Dr. Debra Soh on health: what the evidence says · JRE #2082
SUBJECT: HEALTH
Not a true/false call. Every claim is logged with its sources; read the exhibits below.
Just the things I've said about gender dysphoria, saying that it's associated with autism. Not for everyone, of course, but just saying that for many people. And there are studies coming out showing this, like it's legitimate.
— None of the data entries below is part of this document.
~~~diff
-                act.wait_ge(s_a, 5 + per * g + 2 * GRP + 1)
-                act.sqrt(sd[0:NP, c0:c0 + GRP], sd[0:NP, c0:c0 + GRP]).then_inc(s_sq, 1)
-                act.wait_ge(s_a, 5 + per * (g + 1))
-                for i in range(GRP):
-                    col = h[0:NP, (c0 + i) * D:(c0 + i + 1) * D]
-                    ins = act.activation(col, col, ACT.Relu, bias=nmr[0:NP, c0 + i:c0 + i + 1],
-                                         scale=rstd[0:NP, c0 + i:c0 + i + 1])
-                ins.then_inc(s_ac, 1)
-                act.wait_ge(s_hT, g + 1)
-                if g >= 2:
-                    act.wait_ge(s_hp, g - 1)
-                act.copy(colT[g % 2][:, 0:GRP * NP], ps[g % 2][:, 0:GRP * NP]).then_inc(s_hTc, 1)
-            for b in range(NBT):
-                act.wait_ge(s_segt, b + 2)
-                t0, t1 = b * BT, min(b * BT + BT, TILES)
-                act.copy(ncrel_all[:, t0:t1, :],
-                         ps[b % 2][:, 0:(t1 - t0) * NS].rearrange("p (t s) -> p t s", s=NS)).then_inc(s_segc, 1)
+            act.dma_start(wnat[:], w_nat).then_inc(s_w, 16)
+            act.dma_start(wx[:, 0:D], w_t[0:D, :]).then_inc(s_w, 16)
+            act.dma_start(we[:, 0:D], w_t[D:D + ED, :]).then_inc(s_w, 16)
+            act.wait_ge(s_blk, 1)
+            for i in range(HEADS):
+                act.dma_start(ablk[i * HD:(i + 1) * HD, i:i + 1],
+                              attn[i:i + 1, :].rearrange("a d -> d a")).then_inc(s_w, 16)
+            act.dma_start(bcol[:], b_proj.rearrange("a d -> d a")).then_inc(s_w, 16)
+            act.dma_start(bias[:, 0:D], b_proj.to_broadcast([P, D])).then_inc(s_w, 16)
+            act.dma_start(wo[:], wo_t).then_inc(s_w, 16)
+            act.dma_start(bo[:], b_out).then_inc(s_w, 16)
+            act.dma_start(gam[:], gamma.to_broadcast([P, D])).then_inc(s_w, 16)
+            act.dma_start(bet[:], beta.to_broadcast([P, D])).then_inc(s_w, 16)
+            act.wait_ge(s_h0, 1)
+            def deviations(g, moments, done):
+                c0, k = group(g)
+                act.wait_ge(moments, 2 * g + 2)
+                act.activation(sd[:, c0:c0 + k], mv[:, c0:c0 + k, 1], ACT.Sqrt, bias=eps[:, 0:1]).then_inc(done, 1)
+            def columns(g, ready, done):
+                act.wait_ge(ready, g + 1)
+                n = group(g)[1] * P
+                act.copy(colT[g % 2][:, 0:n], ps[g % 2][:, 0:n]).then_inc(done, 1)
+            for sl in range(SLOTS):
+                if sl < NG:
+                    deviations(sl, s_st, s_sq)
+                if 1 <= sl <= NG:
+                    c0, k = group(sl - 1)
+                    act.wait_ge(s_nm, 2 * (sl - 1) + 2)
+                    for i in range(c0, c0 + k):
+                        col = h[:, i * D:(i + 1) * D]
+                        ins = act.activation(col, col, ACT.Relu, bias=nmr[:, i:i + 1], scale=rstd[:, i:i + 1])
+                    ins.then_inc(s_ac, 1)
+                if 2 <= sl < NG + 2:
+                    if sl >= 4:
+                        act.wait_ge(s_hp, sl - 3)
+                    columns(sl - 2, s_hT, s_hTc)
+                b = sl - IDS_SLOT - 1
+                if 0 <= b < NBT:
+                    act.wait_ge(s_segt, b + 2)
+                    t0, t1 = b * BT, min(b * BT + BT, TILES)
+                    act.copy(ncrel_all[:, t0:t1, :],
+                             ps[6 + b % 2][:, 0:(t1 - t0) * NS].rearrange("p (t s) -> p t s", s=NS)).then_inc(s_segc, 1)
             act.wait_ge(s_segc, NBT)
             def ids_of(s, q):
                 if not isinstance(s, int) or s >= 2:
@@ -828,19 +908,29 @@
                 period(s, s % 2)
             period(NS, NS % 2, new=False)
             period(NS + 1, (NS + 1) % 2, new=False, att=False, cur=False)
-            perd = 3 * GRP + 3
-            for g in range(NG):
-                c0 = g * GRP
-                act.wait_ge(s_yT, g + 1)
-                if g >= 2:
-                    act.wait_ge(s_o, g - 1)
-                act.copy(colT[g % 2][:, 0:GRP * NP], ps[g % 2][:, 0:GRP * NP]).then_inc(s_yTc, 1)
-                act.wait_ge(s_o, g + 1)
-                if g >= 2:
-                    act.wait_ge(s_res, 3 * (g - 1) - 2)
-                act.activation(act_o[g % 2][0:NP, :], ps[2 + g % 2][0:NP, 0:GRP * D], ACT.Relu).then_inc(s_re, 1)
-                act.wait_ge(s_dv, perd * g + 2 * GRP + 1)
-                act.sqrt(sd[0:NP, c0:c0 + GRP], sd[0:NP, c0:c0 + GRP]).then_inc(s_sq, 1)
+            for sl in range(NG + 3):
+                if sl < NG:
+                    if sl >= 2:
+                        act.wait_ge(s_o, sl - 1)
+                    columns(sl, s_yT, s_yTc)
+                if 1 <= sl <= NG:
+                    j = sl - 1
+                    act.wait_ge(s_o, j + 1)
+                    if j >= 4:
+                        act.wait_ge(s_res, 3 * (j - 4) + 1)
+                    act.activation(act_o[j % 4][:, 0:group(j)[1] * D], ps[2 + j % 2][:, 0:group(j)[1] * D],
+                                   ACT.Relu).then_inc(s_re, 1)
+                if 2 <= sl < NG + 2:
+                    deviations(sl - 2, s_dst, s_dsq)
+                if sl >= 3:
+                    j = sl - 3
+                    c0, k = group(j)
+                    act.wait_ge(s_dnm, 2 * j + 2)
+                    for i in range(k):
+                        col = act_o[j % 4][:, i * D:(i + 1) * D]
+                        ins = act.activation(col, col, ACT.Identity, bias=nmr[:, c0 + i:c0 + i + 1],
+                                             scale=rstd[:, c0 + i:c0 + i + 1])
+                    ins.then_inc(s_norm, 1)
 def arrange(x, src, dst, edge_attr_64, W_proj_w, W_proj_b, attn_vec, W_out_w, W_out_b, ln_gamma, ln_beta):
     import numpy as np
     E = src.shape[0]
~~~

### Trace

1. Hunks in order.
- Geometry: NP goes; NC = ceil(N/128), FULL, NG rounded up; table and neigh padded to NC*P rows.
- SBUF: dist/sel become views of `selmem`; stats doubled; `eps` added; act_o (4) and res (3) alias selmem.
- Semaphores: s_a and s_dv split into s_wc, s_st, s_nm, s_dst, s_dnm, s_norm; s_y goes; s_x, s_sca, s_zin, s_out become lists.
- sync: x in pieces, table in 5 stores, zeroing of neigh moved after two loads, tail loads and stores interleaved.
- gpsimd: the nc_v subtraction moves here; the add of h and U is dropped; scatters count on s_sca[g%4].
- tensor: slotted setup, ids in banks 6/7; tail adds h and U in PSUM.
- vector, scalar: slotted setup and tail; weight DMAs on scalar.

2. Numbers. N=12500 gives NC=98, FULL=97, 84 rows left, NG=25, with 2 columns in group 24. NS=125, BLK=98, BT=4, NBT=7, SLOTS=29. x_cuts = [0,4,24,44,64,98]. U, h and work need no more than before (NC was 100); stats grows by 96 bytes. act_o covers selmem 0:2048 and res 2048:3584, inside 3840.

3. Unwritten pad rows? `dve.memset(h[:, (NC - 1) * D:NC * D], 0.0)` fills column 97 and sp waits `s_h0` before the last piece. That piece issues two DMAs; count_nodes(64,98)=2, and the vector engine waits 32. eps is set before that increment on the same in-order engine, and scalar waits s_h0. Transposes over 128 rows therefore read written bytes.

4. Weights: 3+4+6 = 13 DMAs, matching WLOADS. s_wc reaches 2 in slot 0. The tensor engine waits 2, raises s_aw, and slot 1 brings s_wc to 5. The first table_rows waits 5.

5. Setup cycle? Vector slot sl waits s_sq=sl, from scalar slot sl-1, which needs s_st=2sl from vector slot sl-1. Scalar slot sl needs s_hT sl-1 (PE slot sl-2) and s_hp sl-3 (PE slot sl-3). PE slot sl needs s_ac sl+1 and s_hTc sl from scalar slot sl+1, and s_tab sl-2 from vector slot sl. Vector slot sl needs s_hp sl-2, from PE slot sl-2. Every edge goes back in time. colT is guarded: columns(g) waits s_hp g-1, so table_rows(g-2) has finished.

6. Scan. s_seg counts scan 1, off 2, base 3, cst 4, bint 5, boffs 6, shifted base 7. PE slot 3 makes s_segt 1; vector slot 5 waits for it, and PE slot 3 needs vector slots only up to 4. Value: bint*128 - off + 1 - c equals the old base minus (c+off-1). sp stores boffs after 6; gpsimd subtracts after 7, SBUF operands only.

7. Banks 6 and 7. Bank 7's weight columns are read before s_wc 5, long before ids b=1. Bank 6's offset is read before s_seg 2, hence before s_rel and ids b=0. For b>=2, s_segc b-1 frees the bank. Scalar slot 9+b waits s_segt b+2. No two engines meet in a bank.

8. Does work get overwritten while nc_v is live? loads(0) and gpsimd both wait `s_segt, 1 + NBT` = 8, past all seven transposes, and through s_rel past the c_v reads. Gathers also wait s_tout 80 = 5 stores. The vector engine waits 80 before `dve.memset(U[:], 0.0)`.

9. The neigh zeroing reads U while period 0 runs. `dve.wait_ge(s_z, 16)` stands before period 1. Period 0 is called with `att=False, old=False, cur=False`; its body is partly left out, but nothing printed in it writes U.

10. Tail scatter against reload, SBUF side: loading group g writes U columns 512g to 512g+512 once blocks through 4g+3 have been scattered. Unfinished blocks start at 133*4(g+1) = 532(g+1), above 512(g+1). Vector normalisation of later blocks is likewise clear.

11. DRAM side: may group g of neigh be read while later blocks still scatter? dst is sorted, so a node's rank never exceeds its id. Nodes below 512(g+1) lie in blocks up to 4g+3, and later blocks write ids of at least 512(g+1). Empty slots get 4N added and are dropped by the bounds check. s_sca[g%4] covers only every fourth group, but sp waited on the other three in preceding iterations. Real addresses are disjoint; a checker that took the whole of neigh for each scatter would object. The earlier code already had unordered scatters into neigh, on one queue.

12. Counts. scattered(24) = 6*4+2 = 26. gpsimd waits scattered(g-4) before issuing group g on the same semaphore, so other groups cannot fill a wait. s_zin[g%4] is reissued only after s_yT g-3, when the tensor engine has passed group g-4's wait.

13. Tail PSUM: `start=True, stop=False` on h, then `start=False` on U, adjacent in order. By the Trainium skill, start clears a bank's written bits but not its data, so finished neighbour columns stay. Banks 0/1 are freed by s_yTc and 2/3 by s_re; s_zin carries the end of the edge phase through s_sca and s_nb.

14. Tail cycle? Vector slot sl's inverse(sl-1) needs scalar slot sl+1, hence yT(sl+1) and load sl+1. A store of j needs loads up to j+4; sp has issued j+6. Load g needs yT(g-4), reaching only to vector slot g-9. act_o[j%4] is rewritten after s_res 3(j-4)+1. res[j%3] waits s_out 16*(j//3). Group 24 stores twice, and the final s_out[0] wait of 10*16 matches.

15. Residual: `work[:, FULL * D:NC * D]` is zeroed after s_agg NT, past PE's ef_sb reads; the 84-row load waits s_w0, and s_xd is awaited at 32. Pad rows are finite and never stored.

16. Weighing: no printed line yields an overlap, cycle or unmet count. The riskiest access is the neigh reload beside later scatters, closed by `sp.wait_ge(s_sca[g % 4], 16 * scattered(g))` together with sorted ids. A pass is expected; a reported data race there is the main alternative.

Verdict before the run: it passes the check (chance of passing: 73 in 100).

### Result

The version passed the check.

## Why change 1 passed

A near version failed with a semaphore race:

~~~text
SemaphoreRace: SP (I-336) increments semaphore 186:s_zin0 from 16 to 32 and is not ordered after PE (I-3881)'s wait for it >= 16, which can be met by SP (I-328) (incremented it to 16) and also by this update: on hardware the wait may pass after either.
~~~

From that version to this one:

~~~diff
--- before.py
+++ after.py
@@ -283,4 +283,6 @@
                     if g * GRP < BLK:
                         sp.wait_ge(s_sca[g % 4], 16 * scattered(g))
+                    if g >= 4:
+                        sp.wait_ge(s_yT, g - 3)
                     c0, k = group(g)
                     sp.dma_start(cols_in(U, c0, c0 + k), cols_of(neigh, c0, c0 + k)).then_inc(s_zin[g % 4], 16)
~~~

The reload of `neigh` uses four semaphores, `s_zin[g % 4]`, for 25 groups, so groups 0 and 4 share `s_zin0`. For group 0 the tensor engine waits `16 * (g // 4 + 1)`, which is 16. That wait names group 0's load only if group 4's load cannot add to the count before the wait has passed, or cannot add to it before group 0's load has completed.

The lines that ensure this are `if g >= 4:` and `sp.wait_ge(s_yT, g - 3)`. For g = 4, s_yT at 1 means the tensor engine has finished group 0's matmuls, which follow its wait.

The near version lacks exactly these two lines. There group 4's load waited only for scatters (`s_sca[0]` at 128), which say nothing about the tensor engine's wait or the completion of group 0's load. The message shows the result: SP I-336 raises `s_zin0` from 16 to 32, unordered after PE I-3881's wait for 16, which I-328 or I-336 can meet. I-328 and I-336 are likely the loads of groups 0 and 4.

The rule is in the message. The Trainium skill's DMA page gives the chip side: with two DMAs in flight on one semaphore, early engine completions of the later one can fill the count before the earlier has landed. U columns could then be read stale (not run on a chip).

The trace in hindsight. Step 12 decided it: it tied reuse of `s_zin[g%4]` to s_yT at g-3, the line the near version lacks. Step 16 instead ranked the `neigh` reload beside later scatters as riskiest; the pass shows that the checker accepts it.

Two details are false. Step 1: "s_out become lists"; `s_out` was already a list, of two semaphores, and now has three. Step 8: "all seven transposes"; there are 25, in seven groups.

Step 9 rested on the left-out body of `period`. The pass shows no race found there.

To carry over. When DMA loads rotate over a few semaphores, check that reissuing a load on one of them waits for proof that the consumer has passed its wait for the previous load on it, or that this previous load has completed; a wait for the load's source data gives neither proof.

What the evidence says 01 / RECORD
Multiple peer-reviewed studies, including a large-sample analysis of 641,860 individuals published in Nature Communications (2020) and a 2022 systematic review/meta-analysis, have found that transgender and gender-diverse people, including those with gender dysphoria, show elevated rates of autism diagnoses and autistic traits compared with cisgender populations; the meta-analysis put pooled autism diagnosis prevalence at about 11% among people with gender dysphoria, versus roughly 1-2% in the general population. A 2025 Swedish cohort study similarly found about 7.8 times higher relative risk of an autism diagnosis among people with gender dysphoria, though it found no relationship between autism status and the severity of gender incongruence within that group. Researchers describe this as a well-documented co-occurrence or statistical association rather than settled proof of a causal or explanatory link, and reviewers note significant heterogeneity across studies and ongoing debate about the mechanisms (shared genetic/neurodevelopmental factors, social camouflaging, diagnostic overshadowing, or referral bias) underlying the association. Soh's core claim, that studies document elevated co-occurrence of autism traits and gender dysphoria in a subset of people, is supported by the literature, though the phrase "it's legitimate" implies a settled explanatory relationship that current evidence does not establish.